What to produce =>
Filter these records by the string "chip", copying each line that holds it.

(Material for this task Opens)

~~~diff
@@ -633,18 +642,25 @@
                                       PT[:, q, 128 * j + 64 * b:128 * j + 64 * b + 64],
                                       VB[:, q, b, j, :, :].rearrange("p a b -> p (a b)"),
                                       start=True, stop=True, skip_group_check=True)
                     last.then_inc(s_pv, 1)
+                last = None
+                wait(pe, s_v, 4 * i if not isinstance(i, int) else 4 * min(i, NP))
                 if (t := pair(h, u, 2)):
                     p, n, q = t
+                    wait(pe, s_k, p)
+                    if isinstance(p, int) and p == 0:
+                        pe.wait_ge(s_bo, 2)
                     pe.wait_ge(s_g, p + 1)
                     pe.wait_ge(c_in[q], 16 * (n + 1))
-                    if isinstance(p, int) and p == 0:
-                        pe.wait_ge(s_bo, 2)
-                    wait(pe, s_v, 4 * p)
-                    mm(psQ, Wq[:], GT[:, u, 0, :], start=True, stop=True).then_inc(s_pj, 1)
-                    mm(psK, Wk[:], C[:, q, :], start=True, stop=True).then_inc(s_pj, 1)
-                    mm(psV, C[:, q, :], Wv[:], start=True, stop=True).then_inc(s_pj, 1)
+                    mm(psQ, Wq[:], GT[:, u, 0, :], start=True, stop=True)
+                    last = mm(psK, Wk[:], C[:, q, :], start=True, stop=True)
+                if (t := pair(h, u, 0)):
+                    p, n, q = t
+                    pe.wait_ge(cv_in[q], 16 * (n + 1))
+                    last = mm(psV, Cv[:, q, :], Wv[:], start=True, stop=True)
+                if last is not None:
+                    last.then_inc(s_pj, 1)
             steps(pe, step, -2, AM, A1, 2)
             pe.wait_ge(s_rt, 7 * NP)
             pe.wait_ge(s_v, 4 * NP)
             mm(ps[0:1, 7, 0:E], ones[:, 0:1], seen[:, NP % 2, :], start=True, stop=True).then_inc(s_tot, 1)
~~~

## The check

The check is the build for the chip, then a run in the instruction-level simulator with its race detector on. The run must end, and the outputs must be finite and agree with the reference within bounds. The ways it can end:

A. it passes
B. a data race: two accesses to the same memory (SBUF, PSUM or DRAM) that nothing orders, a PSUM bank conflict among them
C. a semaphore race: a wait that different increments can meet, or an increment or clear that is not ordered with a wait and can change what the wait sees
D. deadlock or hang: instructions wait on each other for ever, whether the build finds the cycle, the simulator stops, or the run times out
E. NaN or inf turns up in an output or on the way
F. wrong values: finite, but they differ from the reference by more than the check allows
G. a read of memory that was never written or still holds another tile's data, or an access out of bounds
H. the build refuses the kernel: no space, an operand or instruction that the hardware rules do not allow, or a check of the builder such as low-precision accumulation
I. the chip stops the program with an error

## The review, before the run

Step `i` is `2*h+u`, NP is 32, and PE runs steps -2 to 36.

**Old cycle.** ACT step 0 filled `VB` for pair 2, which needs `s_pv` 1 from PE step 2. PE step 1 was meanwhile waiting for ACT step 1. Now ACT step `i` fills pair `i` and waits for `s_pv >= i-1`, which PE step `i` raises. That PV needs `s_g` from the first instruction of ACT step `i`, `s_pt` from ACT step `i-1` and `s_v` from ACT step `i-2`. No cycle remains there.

(Material for this task Closes)

Exercise output =>
The check is the build for the chip, then a run in the instruction-level simulator with its race detector on. The run must end, and the outputs must be finite and agree with the reference within bounds. The ways it can end:
I. the chip stops the program with an error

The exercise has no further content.